If we were to look at the global monetary history over the last few centuries, the popularity of different reserve currencies have ebbed and flowed, reflecting the shifting fortunes of leading global economies. Economists argue that the demand for currencies over the long run revolves around the economic relevance and dominance of that respective country. In general, the larger and more powerful a country’s economy is, the greater the network effect, and the more interlinked they are to the global economy. Large share in global trade implies greater demand to hold that country’s currency in reserve.

In the not too distant past, the U.S. displaced the UK economically as well as the world’s reserve currency. Today, the U.S. economy is showing signs of slowing down, with other economies - especially China and India - catching up fast (Exhibit 1). Additionally, increased trade wars and sanctions by US have accentuated the search for a new trade mechanism other than US Dollar. This has only accelerated over the last year since the Russia-Ukraine conflict, thus giving wind to the De-Dollarization thesis. In this newsletter we will understand what is De-Dollarization, why is there so much interest around it and is there a possibility of it playing out?? If yes! Then how it will impact India.

Exhibit 1: US continues to be the leading economy, however China is closing the gap fast

Source: Bloomberg, Ambit Asset Management

Exhibit 2: Foreign exchange Reserves of leading global currencies

Source: COFER, International Finance Statistics, IMF Data

What is De-Dollarisation?

De-dollarisation refers to countries reducing reliance on the U.S. dollar as a reserve currency, medium of exchange or as a unit of account. It is a process of substituting US dollar as a primary currency used for:

  • Trading oil and/ or other commodities (i.e. petrodollar),
  • Buying US dollars for the forex reserves and 
  • Bilateral trade agreements

Time line of Dollar dominance:

Exhibit 3: Japan & China are on spree to reduce their US treasury holding over last 2 years

Source: TIC Treasury Government Data 

The current situation – Why is there increased talk of De-Dollarization and how real is it?

Rising global tensions, trade wars and financial / economic sanctions have compelled countries to look for alternative form of payment / settlement other than USD. Russia is leading the de-dollarization campaign from the frontline with support from China, Iran and economies in Latin America.
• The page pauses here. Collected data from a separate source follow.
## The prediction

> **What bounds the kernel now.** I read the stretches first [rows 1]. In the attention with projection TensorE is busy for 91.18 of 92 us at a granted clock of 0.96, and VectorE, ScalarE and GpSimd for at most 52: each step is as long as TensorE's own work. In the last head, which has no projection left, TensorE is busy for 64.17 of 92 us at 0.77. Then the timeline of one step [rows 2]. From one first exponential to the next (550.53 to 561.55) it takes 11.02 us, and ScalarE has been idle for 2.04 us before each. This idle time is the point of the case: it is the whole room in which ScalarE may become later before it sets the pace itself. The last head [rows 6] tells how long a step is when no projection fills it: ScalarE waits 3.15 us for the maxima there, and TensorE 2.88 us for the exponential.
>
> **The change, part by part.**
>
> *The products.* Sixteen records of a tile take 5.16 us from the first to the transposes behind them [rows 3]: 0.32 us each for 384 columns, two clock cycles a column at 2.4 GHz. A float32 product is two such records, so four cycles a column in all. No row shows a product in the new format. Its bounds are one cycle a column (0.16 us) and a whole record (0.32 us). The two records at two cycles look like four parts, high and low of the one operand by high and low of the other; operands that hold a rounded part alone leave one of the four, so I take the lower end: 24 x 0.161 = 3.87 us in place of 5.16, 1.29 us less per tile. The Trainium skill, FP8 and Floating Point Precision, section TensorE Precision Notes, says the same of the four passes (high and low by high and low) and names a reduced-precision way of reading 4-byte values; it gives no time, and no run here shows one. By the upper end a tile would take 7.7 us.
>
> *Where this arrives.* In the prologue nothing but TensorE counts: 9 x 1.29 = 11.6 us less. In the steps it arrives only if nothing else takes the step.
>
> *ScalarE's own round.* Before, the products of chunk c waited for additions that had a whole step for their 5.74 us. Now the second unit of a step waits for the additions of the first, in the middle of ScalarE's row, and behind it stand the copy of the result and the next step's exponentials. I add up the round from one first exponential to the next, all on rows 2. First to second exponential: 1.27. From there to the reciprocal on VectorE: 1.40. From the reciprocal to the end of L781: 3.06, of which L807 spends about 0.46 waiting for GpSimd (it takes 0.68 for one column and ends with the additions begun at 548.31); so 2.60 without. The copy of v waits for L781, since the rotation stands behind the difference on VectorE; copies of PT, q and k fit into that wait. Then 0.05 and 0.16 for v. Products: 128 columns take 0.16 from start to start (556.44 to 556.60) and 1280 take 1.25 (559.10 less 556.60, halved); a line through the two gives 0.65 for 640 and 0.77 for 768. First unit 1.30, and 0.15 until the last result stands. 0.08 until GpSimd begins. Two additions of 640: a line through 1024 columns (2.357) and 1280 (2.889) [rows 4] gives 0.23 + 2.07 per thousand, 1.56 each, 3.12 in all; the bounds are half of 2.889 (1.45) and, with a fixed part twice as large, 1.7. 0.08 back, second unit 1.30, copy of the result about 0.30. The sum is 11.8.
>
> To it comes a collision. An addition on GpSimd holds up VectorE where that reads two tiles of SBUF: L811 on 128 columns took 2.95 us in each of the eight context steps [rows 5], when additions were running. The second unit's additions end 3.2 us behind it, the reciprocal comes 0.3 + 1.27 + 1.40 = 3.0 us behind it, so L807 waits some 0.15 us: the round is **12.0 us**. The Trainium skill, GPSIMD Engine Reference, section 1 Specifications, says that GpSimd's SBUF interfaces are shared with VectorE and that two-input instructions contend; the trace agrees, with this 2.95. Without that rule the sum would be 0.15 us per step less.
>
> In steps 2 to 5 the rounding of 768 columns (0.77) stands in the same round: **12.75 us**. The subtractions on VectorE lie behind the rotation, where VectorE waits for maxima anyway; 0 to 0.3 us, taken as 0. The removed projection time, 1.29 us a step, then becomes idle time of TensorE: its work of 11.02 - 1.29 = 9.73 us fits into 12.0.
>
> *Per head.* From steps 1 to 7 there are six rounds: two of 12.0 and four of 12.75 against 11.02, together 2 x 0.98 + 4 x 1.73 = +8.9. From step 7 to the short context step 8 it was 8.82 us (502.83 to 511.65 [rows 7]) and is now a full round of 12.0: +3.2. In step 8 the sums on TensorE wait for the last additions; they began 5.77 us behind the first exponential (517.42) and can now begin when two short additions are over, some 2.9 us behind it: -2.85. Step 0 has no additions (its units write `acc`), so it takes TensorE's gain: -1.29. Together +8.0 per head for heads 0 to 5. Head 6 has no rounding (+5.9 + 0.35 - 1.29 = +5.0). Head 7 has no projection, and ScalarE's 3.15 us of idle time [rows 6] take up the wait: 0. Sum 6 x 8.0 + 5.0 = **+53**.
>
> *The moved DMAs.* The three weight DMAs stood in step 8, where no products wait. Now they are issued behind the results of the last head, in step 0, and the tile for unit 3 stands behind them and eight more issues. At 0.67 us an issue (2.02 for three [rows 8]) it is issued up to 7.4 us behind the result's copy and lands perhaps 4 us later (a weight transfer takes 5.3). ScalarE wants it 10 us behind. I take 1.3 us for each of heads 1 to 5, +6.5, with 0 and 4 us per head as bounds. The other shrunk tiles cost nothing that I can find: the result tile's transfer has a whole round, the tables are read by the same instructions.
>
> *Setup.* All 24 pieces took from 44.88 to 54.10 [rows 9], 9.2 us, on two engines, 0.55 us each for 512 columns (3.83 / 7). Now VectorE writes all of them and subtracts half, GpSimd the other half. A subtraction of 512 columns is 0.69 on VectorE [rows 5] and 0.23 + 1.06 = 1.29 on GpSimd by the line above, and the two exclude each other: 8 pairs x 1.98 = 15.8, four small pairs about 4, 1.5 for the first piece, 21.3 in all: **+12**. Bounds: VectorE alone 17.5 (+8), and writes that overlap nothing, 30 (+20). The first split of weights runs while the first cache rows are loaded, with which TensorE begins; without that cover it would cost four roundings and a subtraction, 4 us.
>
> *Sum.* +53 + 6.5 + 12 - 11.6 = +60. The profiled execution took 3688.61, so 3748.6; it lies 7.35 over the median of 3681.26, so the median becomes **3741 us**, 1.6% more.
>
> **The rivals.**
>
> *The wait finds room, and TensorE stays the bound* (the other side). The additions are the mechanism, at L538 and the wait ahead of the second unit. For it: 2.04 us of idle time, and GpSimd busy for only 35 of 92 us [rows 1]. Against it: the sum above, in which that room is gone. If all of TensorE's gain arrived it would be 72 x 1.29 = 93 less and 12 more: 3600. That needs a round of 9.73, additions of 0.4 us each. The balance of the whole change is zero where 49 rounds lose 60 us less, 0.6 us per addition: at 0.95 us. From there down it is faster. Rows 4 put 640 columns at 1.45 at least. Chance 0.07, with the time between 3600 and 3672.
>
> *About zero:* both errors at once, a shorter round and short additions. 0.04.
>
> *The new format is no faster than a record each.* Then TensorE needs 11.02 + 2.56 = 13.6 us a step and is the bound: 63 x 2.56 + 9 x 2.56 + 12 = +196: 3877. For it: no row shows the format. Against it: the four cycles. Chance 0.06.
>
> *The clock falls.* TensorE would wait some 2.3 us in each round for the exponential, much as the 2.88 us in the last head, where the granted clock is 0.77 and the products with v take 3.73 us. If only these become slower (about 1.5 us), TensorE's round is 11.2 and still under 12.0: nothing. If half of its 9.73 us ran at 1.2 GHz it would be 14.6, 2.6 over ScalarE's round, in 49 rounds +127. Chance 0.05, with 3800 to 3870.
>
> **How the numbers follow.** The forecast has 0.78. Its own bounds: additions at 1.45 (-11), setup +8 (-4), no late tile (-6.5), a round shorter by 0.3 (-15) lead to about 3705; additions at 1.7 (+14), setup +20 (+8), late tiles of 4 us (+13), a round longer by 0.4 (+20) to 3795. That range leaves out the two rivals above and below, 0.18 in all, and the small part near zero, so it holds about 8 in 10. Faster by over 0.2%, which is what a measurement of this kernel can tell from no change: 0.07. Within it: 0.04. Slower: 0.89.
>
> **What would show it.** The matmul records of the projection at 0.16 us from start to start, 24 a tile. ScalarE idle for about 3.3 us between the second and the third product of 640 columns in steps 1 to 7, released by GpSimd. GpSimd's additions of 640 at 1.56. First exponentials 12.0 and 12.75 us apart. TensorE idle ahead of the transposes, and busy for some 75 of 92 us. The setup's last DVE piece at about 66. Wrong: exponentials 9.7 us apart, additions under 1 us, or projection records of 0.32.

Russia has already offloaded $80 bn in US securities. US dollar hegemony has been a frequent target of criticism by the Chinese government in recent years, with the US-China trade war plunging bilateral relations to a decades-low point, and the ongoing tech-decoupling endeavors of the Biden administration have raised concerns of an all-out clash. The impact of US sanctions on Russia is demonstrating how much influence the US wields over a dollar-driven world, inspiring many countries to speed up their search for options.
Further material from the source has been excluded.